Unintentionally, the bantering had turned flirtatious. The scales they had kept so delicately balanced tipped, and the momentum pushed her comeback off the tip of her tongue. “Accuse me of paying attention to fashion, will you? No way now am I telling you why I did it, Deputy Huntington.”

“Have it your way. We're not supposed to be friends anyway, right?” The early spring green of his eyes reflected the noon sunshine, his cheeks folding like an accordion behind his big grin.

She looked away, speechless at the surprising jab of hurt.
Well, you asked for it
, she chided herself,
playing with fire. And yes, you did tell him you shouldn't be friends…for Tammy's sake.

He cleared his throat. “Here comes Chloe. Well, thanks for the papers. I'll study them and hopefully come up with a simple explanation for the missing drugs.”

She nodded and gave him a tight smile. “Bye.”

“See you.” He threw her one last puzzled look and left.

Lia watched him stride away, his broad teddy bear shoulders draped in a white shirt with thin, subtle green stripes, its long sleeves rolled up his forearms. His thick, bristly, light brown hair was cut neatly across the back of his square neck.
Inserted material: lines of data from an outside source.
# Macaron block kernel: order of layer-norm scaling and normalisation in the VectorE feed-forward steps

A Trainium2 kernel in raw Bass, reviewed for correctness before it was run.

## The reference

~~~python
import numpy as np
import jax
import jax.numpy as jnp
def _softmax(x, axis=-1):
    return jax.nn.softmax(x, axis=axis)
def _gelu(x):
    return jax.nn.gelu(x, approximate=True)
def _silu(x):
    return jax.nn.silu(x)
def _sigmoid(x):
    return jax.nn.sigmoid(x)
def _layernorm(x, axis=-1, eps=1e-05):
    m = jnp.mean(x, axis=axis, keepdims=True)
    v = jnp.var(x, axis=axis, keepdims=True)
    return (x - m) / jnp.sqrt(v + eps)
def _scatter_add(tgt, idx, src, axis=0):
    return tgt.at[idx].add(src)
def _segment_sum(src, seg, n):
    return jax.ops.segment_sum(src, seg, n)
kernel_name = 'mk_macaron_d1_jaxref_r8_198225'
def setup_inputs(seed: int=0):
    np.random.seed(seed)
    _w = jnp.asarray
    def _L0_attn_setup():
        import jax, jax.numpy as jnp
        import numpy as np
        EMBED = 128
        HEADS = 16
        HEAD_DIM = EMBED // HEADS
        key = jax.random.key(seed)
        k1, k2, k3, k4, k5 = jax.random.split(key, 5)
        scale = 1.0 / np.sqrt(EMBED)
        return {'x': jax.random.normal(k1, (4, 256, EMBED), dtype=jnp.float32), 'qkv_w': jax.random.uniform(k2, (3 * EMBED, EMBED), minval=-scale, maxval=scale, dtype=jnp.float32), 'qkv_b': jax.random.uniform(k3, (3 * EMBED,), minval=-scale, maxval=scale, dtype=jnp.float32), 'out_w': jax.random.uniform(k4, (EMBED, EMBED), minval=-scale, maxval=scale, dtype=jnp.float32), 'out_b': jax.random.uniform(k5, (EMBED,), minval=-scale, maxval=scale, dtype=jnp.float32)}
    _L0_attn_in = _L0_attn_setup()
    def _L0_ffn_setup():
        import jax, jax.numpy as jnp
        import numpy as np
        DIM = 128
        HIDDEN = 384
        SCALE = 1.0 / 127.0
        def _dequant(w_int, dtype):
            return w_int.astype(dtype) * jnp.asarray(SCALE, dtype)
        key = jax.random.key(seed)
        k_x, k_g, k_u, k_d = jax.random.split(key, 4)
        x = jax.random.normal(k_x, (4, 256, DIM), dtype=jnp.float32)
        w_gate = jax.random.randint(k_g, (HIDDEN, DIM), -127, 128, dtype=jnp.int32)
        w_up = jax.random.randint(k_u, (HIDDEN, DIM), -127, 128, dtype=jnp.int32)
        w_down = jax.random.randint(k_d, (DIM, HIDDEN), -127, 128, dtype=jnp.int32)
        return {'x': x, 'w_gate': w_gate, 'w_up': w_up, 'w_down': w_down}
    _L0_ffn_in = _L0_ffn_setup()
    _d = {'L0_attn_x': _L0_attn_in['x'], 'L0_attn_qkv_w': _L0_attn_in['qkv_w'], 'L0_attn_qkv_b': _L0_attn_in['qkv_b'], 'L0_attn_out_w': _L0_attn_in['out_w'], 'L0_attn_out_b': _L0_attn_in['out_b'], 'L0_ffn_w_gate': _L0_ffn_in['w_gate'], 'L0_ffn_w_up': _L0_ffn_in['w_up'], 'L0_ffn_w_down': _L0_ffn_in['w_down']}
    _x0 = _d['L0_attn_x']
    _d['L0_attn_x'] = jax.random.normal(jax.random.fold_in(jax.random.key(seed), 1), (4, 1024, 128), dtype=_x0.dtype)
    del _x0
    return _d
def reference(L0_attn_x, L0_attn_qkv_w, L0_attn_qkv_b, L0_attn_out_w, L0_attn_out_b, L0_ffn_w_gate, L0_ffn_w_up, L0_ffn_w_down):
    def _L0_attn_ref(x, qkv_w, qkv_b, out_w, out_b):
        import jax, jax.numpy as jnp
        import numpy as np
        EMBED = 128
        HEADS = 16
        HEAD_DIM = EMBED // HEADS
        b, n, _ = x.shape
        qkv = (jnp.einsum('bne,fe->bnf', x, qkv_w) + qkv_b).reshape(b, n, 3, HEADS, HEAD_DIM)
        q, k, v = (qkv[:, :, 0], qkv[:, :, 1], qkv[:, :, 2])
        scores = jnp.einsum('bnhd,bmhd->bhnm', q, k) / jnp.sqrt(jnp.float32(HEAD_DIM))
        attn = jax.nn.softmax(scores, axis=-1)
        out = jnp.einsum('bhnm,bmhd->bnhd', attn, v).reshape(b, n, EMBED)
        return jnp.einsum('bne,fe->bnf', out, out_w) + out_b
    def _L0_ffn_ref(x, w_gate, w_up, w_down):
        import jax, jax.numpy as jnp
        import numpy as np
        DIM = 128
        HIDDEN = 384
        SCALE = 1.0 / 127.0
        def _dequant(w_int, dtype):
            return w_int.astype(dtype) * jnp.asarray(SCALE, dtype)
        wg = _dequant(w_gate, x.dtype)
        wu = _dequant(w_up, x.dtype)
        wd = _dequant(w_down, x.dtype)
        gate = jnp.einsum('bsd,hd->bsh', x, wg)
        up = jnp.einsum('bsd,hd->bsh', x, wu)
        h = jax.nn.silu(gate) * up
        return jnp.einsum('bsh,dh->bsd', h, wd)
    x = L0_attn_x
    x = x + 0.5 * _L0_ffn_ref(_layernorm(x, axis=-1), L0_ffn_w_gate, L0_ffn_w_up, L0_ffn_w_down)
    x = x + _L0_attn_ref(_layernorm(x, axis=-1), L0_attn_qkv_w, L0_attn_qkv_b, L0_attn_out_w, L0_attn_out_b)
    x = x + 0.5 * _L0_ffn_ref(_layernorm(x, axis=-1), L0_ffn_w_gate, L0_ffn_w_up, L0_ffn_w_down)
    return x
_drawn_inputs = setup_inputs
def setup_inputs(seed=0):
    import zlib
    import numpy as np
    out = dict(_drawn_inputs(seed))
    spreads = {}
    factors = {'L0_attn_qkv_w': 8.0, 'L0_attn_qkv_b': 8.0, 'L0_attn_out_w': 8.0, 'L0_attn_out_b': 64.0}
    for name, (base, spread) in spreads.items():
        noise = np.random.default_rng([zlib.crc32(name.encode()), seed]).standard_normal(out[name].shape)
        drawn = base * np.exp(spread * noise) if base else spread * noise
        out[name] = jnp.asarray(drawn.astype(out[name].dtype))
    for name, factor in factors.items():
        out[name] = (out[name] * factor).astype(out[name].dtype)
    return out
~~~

Strike two. Their easygoing relationship had just turned serious.

Strike one had been his tendency to avoid Chloe. Fear of little kids. Lia had seen it often enough.
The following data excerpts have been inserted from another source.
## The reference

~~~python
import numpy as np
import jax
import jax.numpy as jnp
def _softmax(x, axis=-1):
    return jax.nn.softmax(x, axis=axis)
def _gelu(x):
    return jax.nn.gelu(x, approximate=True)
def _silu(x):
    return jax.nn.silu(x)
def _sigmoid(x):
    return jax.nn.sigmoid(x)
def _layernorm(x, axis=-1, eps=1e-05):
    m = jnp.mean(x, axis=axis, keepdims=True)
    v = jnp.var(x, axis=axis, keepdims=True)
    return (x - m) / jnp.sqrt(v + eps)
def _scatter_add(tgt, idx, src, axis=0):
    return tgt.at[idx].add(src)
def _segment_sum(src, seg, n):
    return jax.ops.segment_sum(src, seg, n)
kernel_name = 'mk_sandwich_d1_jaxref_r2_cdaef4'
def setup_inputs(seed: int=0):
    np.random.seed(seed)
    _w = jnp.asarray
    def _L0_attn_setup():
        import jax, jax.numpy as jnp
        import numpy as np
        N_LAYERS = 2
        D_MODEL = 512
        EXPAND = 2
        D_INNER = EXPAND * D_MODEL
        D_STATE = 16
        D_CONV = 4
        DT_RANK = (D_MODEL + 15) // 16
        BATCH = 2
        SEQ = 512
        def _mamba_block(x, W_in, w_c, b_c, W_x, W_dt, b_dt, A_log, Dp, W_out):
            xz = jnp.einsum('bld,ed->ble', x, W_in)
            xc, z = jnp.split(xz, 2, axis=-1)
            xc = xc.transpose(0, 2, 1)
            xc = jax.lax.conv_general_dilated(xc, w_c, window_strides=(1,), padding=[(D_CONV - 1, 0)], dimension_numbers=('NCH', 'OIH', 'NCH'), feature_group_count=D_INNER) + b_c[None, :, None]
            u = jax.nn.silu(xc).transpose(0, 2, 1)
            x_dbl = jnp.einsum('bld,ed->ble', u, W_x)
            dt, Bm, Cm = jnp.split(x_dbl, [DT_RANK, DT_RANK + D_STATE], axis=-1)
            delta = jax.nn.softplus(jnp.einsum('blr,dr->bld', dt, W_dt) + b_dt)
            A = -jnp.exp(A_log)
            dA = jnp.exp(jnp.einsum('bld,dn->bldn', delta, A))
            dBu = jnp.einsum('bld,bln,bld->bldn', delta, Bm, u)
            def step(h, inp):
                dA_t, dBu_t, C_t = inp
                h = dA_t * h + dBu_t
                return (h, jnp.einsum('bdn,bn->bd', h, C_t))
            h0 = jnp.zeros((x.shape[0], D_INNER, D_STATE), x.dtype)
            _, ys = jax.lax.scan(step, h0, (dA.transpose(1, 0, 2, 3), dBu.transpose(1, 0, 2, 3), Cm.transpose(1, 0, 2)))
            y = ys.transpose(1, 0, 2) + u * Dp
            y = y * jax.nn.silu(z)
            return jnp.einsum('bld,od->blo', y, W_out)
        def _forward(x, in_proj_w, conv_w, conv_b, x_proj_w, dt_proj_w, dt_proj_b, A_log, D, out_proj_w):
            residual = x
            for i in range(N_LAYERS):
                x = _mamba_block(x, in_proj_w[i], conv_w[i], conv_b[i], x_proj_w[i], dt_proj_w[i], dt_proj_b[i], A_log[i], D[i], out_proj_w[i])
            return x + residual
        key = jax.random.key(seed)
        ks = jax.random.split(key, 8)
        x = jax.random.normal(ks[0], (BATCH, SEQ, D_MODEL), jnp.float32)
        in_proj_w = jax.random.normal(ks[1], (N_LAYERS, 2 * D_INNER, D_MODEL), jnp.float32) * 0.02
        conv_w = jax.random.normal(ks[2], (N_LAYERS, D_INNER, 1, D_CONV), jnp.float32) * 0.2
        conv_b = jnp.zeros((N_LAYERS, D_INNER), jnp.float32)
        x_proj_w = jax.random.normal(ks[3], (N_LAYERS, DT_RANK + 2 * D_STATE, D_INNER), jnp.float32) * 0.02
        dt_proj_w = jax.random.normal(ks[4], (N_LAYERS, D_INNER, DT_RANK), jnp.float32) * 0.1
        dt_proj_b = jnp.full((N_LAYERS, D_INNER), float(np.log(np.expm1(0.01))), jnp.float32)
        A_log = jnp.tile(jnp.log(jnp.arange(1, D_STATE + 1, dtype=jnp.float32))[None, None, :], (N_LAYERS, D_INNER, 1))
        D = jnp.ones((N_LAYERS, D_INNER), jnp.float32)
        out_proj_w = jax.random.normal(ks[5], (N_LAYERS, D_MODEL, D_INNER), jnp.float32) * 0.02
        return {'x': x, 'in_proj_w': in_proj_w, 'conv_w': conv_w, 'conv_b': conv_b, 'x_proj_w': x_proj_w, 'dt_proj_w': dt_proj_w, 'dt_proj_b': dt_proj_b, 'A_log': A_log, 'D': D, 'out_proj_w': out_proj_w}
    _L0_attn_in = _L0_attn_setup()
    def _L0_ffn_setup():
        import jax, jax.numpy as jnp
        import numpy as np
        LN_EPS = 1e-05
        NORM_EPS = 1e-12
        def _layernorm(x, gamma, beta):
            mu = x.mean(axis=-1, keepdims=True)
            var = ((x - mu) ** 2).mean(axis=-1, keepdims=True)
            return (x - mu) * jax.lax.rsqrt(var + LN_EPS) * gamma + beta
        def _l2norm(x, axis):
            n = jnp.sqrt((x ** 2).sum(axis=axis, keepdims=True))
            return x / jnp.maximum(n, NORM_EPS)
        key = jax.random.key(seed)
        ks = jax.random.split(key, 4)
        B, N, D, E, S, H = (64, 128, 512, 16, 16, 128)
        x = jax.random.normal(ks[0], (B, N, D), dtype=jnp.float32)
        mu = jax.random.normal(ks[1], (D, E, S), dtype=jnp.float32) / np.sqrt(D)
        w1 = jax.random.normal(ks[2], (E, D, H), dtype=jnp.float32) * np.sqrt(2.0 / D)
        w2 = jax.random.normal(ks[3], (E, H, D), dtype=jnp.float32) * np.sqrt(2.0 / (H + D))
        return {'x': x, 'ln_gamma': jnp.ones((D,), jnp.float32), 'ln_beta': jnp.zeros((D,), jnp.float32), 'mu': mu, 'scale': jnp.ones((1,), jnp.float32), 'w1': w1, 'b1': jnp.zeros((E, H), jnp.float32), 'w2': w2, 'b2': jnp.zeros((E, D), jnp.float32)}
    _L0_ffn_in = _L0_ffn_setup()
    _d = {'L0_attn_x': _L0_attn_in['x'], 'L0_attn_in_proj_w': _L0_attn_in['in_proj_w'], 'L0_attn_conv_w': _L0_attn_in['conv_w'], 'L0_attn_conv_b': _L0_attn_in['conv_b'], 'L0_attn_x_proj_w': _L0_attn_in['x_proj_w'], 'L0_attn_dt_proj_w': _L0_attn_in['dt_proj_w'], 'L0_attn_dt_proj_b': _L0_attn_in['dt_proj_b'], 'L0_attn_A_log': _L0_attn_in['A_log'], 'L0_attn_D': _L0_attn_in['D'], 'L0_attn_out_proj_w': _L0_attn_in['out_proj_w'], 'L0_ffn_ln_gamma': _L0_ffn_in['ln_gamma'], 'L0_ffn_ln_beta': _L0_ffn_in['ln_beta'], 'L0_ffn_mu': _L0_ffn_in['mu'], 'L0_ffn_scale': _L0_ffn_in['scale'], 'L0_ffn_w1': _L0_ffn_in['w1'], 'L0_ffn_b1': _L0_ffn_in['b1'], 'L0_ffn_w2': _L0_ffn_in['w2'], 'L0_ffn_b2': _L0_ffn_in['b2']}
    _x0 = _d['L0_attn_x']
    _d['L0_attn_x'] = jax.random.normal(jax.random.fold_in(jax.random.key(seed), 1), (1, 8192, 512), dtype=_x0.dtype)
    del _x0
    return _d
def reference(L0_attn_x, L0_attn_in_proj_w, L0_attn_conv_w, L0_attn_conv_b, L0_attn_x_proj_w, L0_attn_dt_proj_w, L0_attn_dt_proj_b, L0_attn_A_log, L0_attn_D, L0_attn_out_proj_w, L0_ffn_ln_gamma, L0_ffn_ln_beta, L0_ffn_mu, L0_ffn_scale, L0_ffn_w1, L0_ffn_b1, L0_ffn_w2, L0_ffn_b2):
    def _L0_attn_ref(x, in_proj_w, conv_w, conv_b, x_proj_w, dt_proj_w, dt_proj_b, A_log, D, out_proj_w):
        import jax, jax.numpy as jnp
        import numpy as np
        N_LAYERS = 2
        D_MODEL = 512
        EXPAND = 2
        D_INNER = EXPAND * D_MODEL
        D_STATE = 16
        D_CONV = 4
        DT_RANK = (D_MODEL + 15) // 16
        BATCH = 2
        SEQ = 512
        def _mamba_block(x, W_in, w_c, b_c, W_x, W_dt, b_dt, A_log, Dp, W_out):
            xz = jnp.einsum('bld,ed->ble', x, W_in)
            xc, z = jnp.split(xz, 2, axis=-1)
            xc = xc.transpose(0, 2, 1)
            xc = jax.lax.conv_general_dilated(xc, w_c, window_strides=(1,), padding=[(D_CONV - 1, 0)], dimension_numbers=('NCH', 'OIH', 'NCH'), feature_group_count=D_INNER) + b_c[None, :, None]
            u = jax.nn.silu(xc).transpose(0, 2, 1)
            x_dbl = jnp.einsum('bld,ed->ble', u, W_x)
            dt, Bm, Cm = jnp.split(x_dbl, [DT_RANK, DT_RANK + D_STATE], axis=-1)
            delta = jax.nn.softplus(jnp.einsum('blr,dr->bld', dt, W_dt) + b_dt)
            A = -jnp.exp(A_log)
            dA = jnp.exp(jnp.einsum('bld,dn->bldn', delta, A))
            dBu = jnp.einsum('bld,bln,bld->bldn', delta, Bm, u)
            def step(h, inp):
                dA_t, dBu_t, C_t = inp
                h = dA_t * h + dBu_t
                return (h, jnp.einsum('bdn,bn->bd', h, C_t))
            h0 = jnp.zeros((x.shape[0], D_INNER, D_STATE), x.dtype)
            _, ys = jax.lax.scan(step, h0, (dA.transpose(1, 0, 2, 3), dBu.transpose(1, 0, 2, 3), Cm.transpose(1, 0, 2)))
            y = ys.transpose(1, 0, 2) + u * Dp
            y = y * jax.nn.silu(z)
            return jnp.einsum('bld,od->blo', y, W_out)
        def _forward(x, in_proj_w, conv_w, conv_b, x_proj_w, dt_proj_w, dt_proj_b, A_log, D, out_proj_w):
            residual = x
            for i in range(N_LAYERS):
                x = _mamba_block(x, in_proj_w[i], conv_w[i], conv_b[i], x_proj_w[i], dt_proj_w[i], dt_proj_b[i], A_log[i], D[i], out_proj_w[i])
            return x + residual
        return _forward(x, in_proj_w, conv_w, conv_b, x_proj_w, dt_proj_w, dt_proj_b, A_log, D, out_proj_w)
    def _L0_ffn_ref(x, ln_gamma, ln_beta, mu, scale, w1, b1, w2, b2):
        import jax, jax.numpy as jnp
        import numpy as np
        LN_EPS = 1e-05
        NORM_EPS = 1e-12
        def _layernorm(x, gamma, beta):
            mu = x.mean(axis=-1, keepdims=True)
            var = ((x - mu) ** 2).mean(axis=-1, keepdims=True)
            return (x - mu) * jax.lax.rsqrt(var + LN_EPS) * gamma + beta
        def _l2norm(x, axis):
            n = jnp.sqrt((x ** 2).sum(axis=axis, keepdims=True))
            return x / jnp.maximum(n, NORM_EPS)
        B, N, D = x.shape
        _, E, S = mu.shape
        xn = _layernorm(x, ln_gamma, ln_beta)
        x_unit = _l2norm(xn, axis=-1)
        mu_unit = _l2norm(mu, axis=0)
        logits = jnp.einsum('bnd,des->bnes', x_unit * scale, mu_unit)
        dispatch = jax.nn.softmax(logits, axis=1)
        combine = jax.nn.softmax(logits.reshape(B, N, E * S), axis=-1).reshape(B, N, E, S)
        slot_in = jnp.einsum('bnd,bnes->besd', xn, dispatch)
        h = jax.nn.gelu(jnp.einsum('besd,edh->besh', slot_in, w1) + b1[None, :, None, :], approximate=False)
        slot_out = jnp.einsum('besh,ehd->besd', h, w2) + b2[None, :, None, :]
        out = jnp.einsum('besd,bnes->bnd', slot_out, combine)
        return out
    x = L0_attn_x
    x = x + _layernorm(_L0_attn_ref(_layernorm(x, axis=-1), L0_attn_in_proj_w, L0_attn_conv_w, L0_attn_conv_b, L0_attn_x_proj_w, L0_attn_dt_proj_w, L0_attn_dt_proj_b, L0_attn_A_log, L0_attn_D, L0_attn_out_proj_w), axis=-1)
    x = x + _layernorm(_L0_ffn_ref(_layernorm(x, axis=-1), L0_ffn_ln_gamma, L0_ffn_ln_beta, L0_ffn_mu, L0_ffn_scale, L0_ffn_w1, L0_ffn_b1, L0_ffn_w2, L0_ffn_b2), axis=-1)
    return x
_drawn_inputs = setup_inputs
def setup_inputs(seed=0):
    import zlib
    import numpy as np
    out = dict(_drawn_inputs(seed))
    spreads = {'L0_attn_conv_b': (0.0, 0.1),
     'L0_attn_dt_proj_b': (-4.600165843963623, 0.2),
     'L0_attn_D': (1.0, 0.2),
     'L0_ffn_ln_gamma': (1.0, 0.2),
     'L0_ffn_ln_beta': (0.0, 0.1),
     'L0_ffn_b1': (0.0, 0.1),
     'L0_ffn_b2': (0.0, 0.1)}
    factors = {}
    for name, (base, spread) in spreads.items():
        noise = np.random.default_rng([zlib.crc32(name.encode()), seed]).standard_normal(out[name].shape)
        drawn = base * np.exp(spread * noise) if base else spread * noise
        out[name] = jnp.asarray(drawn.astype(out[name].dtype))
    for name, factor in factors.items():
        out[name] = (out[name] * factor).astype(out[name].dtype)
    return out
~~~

Not that she was pitching to him in the first place, but she should pray for a strike three. She was enjoying his company way too much and even missing him. Actually wondering
what that kiss would have felt like. Ridiculous! After all these years of guarding her time and her heart, of protecting her space with Chloe, she wasn't going to throw it away and lose herself to a man as her sister had done…just because a pair of green eyes danced in the noon sunlight, warming her like the first hints of spring.

Come to think of it, there already was a strike three. Tammy. He was crazy about—if not wholeheartedly devoted to—a beautiful woman.

Good. No reason for Lia to complicate her own life by encouraging his friendship…or whatever the correct term was.
May he buy his toothpaste elsewhere!